Setting Out on “the Search”
Despite gaining respect for his intellectual essays, Percy felt that philosophy was not his natural language. He came to believe that his gift was to take these large issues and explore their effects on the concrete details of daily life. He wrote two novels that he decided were unpublishable and he discarded them. Finally, in 1961, he published The Moviegoer, the story of an alienated young man named Binx Bolling who decides to embark on what he calls “the Search” for truth amidst the triviality of a materialistic society. When the story opens, Binx is consciously cultivating Kierkegaard’s aesthetic mode of life, watching movies obsessively and trying to validate his life by comparing scenes and stars in movies with his own experience. When this fails to satisfy his desire, he looks to his aunt’s Southern “stoicism” for an ethical code, but it is not something he can embrace. By the end of the story, Binx seems poised on the brink of faith, learning to accept his need to depend on others. The Moviegoer garnered critical accolades and won the National Book Award. Percy’s career as a novelist and cultural critic was launched.

While Percy’s Catholic humanism went against the grain of the prevailing cultural trends of his time, his writing was so powerful, funny, and poignant that he gained the admiration of many readers. Yet he could also offend many of his fellow Christian believers. He argued, for example, that Christians had abused religious language so much that they had drained it of meaning, making faith something that is more an expression of politics than a lived experience. He took fundamentalists and liberals equally to task for allowing politics to obscure the event at the heart of the Christian proposition.

Lost and Found
One of Percy’s funniest and most revealing books was a work of nonfiction entitled Lost in the Cosmos: The Last Self-Help Book. In its pages, he used a whole array of devices, from parodies of TV shows to multiple choice quizzes to an extended section on semiotic theory, in order to expound his vision. At the end of the book he wrote a science fiction scenario about aliens who encounter human astronauts in space. The aliens have achieved a fully integrated consciousness: they are aware of themselves as dependent creatures in need of salvation. In questioning the astronauts, they uncover the failure of modern scientism to provide an adequate goal for human desire. “Have you requested help?” the aliens ask. “Has help arrived?
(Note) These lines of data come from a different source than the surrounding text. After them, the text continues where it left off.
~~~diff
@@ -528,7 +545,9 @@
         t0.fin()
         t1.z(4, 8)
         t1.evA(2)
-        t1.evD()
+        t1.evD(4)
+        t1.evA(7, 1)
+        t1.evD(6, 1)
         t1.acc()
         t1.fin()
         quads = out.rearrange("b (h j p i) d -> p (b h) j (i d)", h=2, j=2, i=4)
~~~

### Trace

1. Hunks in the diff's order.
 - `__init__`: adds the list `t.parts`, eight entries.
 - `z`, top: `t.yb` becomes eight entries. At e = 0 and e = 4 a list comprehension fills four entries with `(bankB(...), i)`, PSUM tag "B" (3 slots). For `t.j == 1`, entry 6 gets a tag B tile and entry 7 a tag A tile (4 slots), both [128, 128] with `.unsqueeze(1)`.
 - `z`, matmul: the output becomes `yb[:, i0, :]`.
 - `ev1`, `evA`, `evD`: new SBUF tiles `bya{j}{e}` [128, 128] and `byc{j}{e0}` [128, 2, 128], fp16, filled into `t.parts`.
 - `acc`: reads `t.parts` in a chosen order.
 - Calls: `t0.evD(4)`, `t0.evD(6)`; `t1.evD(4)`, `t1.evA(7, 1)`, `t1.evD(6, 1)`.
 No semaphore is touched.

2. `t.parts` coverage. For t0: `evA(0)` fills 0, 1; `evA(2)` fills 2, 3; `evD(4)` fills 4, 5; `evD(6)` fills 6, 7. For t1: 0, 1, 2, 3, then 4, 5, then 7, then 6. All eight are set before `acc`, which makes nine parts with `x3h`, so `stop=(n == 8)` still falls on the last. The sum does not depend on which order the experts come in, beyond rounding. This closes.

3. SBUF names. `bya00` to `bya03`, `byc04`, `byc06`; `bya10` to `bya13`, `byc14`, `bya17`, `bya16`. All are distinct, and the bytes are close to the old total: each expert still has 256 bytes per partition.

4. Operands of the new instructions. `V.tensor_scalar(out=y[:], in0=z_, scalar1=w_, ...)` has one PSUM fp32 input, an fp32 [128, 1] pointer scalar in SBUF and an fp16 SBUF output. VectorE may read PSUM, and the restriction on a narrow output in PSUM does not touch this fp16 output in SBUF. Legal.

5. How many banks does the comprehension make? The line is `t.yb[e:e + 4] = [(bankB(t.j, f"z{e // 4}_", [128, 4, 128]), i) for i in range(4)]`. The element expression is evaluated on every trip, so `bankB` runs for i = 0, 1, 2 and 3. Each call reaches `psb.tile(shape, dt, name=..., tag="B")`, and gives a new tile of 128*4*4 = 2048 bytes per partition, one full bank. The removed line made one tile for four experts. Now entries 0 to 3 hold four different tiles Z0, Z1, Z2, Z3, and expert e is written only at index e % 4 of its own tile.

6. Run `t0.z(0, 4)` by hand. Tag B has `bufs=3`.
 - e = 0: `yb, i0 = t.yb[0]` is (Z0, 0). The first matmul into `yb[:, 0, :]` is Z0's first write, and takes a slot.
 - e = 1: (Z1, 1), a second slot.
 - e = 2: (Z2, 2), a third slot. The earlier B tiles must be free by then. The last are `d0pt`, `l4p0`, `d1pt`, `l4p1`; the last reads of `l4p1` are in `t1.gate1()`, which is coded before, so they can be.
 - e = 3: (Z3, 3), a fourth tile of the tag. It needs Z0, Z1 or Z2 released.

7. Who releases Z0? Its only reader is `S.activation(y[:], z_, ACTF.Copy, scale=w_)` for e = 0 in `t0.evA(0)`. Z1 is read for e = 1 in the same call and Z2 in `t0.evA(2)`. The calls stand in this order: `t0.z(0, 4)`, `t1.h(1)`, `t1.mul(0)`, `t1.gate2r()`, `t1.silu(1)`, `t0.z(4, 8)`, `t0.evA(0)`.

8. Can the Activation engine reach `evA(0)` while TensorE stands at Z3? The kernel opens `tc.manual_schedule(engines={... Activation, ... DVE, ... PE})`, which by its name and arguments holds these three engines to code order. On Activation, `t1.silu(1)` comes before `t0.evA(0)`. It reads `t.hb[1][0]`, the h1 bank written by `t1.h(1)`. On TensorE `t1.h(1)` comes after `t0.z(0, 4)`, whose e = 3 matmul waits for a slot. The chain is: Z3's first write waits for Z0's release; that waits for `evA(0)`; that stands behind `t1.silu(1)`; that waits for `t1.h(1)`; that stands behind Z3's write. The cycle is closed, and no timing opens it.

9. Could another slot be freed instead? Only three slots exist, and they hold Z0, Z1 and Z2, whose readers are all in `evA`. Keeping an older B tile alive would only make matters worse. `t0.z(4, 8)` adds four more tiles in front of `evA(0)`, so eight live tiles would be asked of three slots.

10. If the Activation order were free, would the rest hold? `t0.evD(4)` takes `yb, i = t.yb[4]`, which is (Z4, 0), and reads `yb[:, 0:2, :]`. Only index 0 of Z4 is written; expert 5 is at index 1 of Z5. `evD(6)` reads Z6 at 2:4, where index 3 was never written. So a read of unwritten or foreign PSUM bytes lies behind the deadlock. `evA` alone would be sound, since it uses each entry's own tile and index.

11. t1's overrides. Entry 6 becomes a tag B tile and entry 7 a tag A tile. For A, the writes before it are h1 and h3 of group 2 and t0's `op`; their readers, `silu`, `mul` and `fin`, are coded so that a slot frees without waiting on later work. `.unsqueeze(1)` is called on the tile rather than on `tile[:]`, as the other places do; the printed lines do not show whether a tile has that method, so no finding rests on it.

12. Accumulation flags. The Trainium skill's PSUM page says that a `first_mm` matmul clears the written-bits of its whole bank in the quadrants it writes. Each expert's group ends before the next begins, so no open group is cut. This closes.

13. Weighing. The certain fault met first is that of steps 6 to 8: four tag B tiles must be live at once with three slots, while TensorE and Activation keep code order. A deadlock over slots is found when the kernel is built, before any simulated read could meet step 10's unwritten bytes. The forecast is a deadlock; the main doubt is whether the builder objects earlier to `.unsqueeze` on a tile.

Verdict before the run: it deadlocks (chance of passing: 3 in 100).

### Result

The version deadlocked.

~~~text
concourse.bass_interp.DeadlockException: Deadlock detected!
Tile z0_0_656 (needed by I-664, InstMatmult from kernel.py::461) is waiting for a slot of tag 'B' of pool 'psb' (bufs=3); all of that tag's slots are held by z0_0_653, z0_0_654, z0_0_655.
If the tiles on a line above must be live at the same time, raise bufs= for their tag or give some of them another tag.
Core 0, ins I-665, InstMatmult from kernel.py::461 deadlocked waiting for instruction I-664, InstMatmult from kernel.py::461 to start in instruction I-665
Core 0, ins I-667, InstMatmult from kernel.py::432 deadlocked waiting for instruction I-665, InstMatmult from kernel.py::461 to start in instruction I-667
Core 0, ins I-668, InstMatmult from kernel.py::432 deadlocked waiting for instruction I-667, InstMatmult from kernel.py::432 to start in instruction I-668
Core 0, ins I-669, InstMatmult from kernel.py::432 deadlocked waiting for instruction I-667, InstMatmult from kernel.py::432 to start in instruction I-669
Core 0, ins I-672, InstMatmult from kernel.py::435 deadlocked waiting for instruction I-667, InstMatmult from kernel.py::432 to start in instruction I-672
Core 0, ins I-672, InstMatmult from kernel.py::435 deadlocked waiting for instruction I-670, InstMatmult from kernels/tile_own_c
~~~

Did you accept help?” The aliens reveal that their civilization experienced an event that changed them forever, but the humans seem to have ignored any such event in their own history.

Though Percy lived on the margins of the mainstream cultural world, he did gain some precious forms of recognition toward the end of his life. He was invited to become a member of the Pontifical Council for Culture and was asked to deliver the prestigious Jefferson Lecture for the National Endowment for the Humanities. He died in 1991, after a struggle with cancer.
The man who had retired early as a doctor argued that the novelist ought to be like a doctor, becoming the diagnostician of the soul’s predicament. Those who read Walker Percy will find not only a brilliant diagnosis of what ails modern man, but a prescription for a full and lasting cure.